[Extracted data entries]

════════════════

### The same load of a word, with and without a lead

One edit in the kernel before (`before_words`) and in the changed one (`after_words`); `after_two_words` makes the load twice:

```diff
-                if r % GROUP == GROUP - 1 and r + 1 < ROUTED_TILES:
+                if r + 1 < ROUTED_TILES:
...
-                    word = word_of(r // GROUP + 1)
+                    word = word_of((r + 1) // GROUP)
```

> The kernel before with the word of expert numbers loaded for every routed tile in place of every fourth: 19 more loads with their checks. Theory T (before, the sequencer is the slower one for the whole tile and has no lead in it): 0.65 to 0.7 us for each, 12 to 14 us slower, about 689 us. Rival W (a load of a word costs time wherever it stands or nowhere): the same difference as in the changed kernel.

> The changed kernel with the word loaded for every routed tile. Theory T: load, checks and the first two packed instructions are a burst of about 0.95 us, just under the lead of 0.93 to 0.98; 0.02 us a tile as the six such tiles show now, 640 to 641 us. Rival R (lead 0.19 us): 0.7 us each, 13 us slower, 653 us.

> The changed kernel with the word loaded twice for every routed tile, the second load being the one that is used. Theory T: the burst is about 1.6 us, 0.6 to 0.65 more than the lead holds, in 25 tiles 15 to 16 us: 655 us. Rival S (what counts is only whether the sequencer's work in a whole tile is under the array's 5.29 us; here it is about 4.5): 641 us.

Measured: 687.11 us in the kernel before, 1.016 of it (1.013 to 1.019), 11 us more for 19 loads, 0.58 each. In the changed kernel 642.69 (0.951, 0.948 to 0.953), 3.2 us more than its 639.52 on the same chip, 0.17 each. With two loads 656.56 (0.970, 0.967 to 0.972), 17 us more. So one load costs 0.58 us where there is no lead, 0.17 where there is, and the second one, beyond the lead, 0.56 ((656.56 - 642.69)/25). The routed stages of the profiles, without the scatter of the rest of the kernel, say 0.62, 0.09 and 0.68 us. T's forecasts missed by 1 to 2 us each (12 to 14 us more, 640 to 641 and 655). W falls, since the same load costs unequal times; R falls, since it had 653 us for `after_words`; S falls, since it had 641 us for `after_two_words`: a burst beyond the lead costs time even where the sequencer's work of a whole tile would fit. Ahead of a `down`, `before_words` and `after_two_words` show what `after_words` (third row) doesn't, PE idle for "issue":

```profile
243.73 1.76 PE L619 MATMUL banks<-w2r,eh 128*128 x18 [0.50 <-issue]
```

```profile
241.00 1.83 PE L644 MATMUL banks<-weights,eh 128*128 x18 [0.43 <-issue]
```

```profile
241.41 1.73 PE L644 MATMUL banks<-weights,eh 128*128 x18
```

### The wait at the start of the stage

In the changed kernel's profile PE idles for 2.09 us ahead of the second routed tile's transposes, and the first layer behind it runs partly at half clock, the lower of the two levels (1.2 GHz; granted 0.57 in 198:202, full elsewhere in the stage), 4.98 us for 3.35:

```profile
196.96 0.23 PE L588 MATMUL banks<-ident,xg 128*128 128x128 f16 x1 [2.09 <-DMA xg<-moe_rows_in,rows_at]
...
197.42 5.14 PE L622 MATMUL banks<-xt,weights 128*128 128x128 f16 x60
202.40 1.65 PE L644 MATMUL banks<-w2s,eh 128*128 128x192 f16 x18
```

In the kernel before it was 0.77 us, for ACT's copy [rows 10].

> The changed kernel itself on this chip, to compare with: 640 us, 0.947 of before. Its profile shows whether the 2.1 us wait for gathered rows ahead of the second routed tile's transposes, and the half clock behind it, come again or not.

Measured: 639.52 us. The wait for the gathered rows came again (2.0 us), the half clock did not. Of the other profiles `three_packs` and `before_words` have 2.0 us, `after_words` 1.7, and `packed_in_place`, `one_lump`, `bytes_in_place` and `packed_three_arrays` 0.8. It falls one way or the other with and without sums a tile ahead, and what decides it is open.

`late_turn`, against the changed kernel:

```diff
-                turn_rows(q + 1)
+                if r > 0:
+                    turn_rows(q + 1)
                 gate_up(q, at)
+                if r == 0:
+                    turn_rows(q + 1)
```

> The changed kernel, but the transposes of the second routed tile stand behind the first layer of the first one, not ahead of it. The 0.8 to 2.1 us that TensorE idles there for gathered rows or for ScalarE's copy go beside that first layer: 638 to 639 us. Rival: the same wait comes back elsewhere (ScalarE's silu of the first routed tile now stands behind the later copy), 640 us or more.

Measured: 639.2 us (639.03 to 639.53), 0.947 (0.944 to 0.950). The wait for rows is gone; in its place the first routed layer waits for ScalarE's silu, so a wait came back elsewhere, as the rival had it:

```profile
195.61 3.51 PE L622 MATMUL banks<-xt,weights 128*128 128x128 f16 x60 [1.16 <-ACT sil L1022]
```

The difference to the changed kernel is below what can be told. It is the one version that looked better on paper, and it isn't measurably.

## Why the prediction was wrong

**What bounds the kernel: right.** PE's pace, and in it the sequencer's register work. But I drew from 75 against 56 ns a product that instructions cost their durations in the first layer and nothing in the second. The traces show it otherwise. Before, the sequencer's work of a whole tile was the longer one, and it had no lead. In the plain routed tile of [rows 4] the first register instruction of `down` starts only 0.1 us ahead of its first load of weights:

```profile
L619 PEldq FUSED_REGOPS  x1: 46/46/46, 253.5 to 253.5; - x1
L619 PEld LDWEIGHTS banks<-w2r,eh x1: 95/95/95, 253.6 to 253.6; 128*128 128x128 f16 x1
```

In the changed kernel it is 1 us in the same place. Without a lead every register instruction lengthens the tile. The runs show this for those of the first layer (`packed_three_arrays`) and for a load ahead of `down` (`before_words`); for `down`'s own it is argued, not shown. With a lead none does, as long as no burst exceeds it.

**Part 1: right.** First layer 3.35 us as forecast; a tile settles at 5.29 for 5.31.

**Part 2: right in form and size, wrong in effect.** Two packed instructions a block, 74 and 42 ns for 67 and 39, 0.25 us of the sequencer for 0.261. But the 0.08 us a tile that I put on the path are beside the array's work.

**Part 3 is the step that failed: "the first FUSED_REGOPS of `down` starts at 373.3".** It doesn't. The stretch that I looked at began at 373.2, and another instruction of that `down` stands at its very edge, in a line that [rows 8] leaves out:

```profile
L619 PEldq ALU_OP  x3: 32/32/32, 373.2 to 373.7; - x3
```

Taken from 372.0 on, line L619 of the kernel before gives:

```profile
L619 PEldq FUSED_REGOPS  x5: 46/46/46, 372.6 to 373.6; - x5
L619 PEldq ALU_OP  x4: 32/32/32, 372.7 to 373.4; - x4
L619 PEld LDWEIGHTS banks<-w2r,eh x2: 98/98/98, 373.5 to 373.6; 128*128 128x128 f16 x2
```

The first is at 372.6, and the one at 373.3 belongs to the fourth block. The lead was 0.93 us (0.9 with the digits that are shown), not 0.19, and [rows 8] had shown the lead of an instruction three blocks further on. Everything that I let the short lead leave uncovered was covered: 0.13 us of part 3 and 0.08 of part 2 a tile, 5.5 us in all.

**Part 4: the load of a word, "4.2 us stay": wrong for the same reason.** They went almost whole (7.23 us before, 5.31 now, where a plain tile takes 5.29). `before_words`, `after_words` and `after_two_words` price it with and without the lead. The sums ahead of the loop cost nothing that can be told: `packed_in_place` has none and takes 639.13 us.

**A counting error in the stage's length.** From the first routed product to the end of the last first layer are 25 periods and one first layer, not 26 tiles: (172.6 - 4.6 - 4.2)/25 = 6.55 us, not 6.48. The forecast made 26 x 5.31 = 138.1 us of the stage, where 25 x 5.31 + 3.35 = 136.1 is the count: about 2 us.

════════════════

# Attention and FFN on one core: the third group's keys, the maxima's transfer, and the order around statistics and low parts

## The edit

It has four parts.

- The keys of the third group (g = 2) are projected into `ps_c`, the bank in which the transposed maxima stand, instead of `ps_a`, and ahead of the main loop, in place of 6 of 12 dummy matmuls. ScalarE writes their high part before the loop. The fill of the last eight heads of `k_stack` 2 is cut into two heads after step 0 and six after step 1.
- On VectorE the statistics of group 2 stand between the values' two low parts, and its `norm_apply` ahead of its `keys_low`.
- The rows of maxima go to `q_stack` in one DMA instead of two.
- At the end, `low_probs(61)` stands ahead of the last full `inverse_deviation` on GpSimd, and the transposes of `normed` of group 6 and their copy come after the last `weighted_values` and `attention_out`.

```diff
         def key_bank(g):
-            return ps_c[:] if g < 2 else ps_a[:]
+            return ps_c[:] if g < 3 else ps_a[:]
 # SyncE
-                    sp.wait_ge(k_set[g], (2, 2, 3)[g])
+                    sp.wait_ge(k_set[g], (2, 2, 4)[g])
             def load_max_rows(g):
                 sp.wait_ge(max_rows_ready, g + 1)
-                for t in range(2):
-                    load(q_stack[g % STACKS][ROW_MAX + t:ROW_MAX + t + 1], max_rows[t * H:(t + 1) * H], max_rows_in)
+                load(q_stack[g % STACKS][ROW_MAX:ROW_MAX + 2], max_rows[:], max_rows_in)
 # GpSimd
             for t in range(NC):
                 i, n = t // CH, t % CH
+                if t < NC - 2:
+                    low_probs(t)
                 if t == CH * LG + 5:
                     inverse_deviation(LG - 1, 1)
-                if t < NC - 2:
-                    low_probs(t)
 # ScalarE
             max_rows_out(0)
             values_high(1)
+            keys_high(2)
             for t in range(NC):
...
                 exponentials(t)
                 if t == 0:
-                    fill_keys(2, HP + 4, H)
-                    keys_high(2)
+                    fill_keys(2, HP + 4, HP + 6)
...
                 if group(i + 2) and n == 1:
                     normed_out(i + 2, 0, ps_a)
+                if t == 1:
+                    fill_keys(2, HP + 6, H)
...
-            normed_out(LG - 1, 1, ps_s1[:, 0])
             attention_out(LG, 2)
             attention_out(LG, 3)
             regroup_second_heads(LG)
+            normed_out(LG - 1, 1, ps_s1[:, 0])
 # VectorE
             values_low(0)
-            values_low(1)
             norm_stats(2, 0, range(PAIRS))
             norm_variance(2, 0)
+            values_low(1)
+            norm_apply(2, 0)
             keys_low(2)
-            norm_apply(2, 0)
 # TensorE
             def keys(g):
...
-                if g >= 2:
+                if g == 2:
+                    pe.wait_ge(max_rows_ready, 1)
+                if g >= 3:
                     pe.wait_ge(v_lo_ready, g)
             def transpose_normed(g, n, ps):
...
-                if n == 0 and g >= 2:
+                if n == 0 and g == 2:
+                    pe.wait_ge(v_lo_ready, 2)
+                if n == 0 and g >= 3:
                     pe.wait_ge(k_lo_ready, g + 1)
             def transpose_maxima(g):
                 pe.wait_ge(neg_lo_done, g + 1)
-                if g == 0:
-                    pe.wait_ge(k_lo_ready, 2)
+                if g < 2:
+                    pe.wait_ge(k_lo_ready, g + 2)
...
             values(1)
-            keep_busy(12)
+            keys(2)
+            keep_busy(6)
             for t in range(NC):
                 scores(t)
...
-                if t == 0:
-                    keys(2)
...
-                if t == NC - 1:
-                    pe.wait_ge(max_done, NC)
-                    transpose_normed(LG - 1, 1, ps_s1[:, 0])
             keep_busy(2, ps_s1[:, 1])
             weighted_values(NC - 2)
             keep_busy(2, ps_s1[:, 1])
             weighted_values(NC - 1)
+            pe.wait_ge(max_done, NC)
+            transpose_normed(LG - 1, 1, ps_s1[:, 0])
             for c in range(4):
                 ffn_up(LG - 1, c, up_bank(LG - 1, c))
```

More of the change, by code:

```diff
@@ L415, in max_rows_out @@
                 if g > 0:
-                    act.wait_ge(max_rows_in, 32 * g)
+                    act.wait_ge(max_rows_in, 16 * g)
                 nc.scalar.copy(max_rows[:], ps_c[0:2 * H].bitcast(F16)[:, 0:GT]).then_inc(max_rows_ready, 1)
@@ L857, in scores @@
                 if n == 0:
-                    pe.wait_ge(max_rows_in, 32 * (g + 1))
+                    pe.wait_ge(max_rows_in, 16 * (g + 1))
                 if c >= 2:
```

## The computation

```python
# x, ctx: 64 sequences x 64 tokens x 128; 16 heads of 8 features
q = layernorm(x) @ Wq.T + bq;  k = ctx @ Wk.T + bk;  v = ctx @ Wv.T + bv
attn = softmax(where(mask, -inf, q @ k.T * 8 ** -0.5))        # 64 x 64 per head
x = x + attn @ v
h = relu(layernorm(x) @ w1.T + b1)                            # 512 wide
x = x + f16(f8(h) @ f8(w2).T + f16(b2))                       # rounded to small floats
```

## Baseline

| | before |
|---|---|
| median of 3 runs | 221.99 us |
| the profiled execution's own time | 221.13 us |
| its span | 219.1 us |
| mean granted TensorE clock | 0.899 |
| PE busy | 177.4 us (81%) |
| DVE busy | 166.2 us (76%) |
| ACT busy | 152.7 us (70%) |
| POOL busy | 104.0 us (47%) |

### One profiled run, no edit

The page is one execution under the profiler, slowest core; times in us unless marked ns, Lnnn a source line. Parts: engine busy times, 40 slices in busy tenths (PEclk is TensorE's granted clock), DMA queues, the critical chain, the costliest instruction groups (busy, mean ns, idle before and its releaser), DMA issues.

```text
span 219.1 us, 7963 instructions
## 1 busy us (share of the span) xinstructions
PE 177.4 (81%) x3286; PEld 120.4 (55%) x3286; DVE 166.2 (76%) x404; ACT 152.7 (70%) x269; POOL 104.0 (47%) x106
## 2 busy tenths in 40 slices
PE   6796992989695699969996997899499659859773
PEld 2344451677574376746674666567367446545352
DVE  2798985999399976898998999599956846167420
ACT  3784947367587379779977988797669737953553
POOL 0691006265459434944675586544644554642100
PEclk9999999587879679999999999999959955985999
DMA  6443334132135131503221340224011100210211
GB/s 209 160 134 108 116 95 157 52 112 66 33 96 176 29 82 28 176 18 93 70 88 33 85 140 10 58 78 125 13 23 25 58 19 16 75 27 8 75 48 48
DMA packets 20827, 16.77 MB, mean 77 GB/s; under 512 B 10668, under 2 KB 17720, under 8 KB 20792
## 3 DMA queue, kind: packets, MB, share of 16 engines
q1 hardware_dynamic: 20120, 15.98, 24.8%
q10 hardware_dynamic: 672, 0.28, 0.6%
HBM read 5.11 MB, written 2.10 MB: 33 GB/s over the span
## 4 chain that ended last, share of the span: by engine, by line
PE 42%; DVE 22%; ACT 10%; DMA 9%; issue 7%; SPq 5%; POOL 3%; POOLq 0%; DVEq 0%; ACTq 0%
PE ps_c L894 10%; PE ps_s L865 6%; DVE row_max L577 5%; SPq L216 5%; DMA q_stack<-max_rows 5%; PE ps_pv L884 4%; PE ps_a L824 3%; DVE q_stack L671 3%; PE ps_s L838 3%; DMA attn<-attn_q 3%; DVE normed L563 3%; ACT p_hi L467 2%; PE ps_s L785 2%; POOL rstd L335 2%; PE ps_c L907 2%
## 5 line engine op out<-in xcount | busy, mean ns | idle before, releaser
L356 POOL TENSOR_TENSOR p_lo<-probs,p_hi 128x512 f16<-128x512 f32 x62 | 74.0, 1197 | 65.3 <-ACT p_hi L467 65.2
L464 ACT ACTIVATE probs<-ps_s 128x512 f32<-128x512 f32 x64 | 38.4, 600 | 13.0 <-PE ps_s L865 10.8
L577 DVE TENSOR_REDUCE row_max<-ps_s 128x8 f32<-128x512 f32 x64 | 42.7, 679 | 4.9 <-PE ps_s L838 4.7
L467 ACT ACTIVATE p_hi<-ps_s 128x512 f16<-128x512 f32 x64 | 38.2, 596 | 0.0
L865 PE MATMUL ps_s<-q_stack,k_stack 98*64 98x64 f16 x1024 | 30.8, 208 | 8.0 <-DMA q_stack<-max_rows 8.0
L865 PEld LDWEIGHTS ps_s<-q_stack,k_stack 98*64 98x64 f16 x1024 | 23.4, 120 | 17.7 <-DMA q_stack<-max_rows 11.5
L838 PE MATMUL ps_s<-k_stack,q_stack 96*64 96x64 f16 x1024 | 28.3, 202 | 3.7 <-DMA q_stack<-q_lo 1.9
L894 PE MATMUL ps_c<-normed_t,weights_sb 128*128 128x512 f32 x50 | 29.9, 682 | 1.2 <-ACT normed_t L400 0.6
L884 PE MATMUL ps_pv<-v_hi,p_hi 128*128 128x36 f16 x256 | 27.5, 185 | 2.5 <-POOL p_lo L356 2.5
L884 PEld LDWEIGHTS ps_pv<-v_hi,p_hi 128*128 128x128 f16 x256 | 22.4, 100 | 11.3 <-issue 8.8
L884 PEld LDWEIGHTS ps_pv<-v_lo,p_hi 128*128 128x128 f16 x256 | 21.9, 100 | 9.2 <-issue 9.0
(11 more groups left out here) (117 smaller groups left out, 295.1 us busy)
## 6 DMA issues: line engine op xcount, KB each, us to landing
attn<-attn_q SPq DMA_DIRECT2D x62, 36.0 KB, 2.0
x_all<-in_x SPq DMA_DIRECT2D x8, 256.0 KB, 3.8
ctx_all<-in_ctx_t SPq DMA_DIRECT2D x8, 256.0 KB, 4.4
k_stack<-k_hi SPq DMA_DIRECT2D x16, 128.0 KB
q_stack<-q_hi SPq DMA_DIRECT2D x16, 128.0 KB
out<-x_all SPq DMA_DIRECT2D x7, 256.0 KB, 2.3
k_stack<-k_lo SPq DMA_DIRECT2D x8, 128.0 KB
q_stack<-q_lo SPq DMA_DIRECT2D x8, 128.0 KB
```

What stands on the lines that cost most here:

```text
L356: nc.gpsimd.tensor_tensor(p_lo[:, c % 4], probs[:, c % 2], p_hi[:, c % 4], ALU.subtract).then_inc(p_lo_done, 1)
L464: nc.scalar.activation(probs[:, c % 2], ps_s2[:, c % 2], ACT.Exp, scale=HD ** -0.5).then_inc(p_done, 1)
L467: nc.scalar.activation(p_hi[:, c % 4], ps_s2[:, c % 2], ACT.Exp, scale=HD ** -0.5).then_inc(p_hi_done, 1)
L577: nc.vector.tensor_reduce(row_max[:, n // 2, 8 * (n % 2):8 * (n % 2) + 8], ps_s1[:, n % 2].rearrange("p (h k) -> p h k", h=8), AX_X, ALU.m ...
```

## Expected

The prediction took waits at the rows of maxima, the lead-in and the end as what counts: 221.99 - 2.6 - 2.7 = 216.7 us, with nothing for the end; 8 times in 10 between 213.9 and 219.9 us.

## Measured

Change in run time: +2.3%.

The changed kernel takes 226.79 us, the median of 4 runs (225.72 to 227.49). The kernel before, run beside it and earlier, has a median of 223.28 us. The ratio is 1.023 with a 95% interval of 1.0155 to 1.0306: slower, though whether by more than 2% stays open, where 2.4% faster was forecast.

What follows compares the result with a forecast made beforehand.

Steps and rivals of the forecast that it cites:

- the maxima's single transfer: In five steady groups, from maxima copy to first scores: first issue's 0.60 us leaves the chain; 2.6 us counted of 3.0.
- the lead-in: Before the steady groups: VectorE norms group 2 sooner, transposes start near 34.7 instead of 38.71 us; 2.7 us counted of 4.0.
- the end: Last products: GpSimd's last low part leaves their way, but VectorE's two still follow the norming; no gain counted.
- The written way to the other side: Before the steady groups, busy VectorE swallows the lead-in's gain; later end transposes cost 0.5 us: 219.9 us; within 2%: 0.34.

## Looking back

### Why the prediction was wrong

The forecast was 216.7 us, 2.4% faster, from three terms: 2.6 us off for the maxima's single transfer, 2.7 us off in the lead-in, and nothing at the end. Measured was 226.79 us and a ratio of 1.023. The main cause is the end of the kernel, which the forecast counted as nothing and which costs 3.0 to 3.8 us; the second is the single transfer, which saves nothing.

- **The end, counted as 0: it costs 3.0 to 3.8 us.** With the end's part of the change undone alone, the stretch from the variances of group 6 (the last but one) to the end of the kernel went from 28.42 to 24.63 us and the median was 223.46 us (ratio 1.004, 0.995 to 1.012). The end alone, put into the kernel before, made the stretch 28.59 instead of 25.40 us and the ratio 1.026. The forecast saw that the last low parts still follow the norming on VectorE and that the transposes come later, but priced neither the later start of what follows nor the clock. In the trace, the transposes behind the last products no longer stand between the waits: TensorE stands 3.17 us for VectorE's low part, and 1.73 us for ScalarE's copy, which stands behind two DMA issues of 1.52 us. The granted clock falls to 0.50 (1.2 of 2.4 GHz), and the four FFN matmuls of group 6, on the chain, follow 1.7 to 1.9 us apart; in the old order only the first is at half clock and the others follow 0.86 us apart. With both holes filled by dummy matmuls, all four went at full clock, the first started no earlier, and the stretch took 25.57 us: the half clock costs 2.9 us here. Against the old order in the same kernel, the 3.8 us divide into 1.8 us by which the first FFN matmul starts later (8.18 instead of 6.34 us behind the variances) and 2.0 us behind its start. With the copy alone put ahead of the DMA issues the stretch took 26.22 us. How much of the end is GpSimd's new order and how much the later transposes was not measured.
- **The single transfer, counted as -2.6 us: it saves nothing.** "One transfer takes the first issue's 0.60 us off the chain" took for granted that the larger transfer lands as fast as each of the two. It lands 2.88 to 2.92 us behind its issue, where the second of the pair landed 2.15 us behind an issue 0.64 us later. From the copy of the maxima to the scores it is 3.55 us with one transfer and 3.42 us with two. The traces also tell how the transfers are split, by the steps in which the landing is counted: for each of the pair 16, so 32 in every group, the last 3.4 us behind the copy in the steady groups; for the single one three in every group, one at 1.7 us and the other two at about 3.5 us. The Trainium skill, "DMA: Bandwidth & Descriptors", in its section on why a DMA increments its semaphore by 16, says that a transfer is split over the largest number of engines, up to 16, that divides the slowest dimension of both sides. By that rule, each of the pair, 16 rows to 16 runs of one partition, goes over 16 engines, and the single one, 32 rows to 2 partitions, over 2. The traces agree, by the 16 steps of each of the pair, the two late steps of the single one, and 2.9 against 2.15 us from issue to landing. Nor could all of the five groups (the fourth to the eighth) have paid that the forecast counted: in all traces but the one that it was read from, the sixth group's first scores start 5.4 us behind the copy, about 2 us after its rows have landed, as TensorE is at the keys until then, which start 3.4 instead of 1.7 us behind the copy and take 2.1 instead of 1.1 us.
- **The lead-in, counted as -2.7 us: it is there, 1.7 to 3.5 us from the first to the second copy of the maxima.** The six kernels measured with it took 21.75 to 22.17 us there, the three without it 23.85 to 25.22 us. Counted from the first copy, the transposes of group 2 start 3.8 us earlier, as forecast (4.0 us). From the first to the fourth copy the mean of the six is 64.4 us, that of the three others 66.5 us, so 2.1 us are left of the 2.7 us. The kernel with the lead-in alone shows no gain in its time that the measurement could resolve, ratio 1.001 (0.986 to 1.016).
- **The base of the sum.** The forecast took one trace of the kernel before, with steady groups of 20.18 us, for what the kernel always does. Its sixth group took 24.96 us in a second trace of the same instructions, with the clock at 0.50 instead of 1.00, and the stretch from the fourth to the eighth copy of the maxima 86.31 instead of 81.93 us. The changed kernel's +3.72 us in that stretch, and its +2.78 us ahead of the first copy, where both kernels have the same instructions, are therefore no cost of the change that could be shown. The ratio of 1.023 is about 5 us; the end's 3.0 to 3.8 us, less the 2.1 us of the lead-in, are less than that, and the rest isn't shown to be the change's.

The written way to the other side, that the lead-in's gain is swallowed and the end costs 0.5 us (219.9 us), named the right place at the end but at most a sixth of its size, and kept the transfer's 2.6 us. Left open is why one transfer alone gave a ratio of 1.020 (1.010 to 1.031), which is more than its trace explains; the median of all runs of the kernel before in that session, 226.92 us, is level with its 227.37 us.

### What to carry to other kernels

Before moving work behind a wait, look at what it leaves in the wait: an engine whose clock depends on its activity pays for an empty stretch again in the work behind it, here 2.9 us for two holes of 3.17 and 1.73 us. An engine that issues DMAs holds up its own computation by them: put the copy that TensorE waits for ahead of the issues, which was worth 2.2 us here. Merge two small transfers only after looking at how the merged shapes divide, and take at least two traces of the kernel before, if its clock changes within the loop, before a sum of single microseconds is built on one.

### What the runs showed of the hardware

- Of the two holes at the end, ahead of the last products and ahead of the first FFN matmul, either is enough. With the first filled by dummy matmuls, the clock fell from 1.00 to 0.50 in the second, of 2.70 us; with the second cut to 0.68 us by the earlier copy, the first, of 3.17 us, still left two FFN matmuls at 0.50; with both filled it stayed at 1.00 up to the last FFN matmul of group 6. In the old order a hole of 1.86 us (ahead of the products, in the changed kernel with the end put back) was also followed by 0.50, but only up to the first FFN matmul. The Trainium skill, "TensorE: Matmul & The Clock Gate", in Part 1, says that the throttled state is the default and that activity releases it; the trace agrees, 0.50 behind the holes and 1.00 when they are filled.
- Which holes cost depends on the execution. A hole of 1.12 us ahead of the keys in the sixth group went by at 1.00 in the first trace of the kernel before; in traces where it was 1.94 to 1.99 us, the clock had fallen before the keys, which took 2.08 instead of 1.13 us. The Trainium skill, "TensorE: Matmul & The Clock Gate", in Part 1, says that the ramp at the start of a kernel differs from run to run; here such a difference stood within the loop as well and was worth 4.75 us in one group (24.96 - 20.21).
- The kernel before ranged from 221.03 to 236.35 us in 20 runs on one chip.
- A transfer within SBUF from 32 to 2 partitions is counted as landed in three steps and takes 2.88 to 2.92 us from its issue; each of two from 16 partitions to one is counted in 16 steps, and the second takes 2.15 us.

════════════════

■ **YOUR INSTRUCTIONS**
Each line above that contains the word "edit" must be copied.

■ **ANSWER SPACE**
One edit in the kernel before (`before_words`) and in the changed one (`after_words`); `after_two_words` makes the load twice:
## The edit
### One profiled run, no edit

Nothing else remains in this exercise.